Estar consciente, saber que con esas mismas escasas, escasísimas, letras del alfabeto, no sólo la ficción puede tomar infinitas formas: también el discurso, el discurso no tanto como acto de la facultad discursiva, sino como simple serie de palabras y frases destinadas a manifestar los pensamientos y los sentimientos de alguien —por ejemplo, los míos—, en determinadas circunstancias —éstas, por ejemplo—, representó para mí, durante largas semanas, un obstáculo que conjugaba características contrarias: la altura del muro, la hondura del abismo. No todos los días se ingresa a El Colegio Nacional. No todos los días se acepta y se ejerce la obligación, que a su vez conjuga el placer y el desasosiego, de agradecer, en público, a tan ilustres amigos, a tan insignes compatriotas: científicos, intelectuales, filósofos, poetas, la generosa invitación a acompañarlos en un breve tránsito por la fama, a bordo de una nave en la que también viajan tan esclarecidos fantasmas. No todos los días se tiene un foro de la altura de éste, en el que parecería que, con un poco de suerte y algo de audacia, podríamos arrancarle a la epopeya un gajo.
Los extremos de los milagros y las realidades de la creación literaria —supuestos y alados los primeros, sólidas y pedestres las segundas—: por un lado, el espíritu —o genio, o portento— que le dicta sus obras al poeta, “lo que aprendí en las pocas horas en que mi boca estuvo gobernada por el otro —nos dice Juan José Arreola—. Lo que oí, un solo instante, a través de la zarza ardiente”: dictado, revelación que hace del escritor un profeta, un emisario, un médium, un portador del evangelio, y, por el otro, el escritor sordo a los cantos de la divinidad, ciego a los prodigios con los que quisiera obsequiarlo el mensajero, el escritor cuya boca habla sólo por sí misma y que, como el albañil, edifica su casa piedra sobre piedra, palabra sobre palabra: son esos extremos los que de alguna o varias maneras me orientaron en la azarosa tarea de escribir un discurso del que si antes existían, no sólo en la Biblioteca de Babel, sino en las profundidades de mi pensamiento, una infinitud de mil comienzos distintos, de mil distintas versiones, de mil finales, hoy sólo existe una única y huérfana versión que deberá bastarse por sí sola: ésta. Del resto no quedan ya ni las sombras. Lo que no quiere decir necesariamente que esta versión, por artificiosa y retórica que parezca, esté alejada de mis verdaderos sentimientos, pues la verdad, como decía Machado, también se inventa.

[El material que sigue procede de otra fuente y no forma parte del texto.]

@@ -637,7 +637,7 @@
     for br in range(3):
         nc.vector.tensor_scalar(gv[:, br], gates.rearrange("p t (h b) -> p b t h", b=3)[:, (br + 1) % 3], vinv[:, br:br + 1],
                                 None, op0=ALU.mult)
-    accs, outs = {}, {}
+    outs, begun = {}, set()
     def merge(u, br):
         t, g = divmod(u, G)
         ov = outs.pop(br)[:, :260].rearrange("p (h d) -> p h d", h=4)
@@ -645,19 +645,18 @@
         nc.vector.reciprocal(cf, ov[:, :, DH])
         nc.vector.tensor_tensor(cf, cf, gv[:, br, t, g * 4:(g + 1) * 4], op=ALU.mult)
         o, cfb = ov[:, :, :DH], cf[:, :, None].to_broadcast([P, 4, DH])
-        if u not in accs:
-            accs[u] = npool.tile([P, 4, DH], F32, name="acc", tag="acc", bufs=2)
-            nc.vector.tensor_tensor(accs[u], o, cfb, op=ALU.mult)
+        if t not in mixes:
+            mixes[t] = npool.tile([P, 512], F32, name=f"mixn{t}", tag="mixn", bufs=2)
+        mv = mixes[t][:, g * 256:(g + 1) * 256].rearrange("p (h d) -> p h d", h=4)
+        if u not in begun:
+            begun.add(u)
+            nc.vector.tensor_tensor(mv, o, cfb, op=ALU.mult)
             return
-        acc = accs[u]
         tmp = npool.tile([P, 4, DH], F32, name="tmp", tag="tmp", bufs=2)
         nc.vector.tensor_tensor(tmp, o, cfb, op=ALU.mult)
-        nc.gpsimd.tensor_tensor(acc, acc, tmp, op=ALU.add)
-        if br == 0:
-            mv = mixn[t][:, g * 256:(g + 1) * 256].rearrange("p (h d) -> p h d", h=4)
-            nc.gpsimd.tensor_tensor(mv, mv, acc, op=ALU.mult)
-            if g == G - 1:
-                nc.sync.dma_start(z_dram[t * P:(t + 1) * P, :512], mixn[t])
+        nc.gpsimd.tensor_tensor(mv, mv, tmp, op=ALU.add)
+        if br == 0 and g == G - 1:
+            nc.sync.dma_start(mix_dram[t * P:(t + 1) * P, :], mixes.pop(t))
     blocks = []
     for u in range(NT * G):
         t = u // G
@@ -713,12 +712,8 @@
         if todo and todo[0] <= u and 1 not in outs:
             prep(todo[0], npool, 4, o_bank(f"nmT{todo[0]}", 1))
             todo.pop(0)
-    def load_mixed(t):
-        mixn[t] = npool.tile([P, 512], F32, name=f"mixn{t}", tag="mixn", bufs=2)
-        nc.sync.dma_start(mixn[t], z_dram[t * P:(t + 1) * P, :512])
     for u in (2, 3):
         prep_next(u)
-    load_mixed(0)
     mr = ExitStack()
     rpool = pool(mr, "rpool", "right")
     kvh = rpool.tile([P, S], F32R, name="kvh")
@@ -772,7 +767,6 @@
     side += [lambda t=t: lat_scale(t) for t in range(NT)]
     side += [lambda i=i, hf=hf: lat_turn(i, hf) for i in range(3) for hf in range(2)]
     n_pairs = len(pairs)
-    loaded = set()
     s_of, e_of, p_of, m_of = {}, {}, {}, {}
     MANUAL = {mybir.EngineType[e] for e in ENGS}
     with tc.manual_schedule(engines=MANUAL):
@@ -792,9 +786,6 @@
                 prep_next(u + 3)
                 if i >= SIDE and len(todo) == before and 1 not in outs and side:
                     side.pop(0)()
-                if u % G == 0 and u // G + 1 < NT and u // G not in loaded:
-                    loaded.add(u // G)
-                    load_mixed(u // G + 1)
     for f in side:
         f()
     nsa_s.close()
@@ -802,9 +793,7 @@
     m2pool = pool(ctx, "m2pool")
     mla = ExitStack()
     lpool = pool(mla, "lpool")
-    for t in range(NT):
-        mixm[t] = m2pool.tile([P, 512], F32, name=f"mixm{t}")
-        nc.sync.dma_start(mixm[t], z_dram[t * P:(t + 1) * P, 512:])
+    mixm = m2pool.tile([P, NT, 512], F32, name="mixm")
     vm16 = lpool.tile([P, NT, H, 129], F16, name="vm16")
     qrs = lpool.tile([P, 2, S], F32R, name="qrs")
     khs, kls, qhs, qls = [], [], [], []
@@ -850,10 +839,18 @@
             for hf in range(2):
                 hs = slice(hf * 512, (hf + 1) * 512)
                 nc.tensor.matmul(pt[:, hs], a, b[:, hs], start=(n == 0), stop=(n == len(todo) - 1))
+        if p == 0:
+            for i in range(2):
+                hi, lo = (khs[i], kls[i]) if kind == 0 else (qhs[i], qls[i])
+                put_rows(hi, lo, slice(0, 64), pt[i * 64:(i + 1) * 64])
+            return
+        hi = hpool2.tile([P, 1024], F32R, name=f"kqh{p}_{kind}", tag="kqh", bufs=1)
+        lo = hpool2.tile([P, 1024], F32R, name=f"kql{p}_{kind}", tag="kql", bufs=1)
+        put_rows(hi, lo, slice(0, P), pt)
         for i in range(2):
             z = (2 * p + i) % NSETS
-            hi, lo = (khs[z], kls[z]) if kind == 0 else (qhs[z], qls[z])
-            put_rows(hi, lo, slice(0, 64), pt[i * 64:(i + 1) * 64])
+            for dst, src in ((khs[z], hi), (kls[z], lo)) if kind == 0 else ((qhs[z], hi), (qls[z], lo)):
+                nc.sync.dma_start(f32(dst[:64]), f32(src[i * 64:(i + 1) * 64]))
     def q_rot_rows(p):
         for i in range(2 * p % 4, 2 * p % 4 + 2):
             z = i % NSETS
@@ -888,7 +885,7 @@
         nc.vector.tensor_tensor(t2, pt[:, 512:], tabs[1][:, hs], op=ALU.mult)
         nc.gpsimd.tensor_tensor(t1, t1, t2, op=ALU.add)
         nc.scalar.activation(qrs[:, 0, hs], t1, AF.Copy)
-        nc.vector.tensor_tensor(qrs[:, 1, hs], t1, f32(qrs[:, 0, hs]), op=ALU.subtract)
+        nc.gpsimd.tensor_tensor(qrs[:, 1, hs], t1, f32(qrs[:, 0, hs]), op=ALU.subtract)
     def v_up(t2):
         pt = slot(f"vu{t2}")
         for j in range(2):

En otras palabras, el hecho de meditar en esos y otros extremos, como en la fortuna y el infortunio del poeta, en su triunfo y su fracaso, en su elevación y su caída, en su exaltación y su descrédito, en su divinización y condena, fue el que me condujo, el que me llevará, espero, hasta una salida que presumo airosa, por ese laberinto de posibilidades, por ese bosque enmarañado de disyuntivas, por los que transité, por los que aún tránsito, en equilibrio a duras penas, como el alambrista, entre otros contrarios que también le son al poeta familiares: la claridad y el caos, la plenitud y la vaciedad, la gravedad y la ligereza, la formalidad y el juego, la verdad y la mentira, lo sublime y lo ridículo.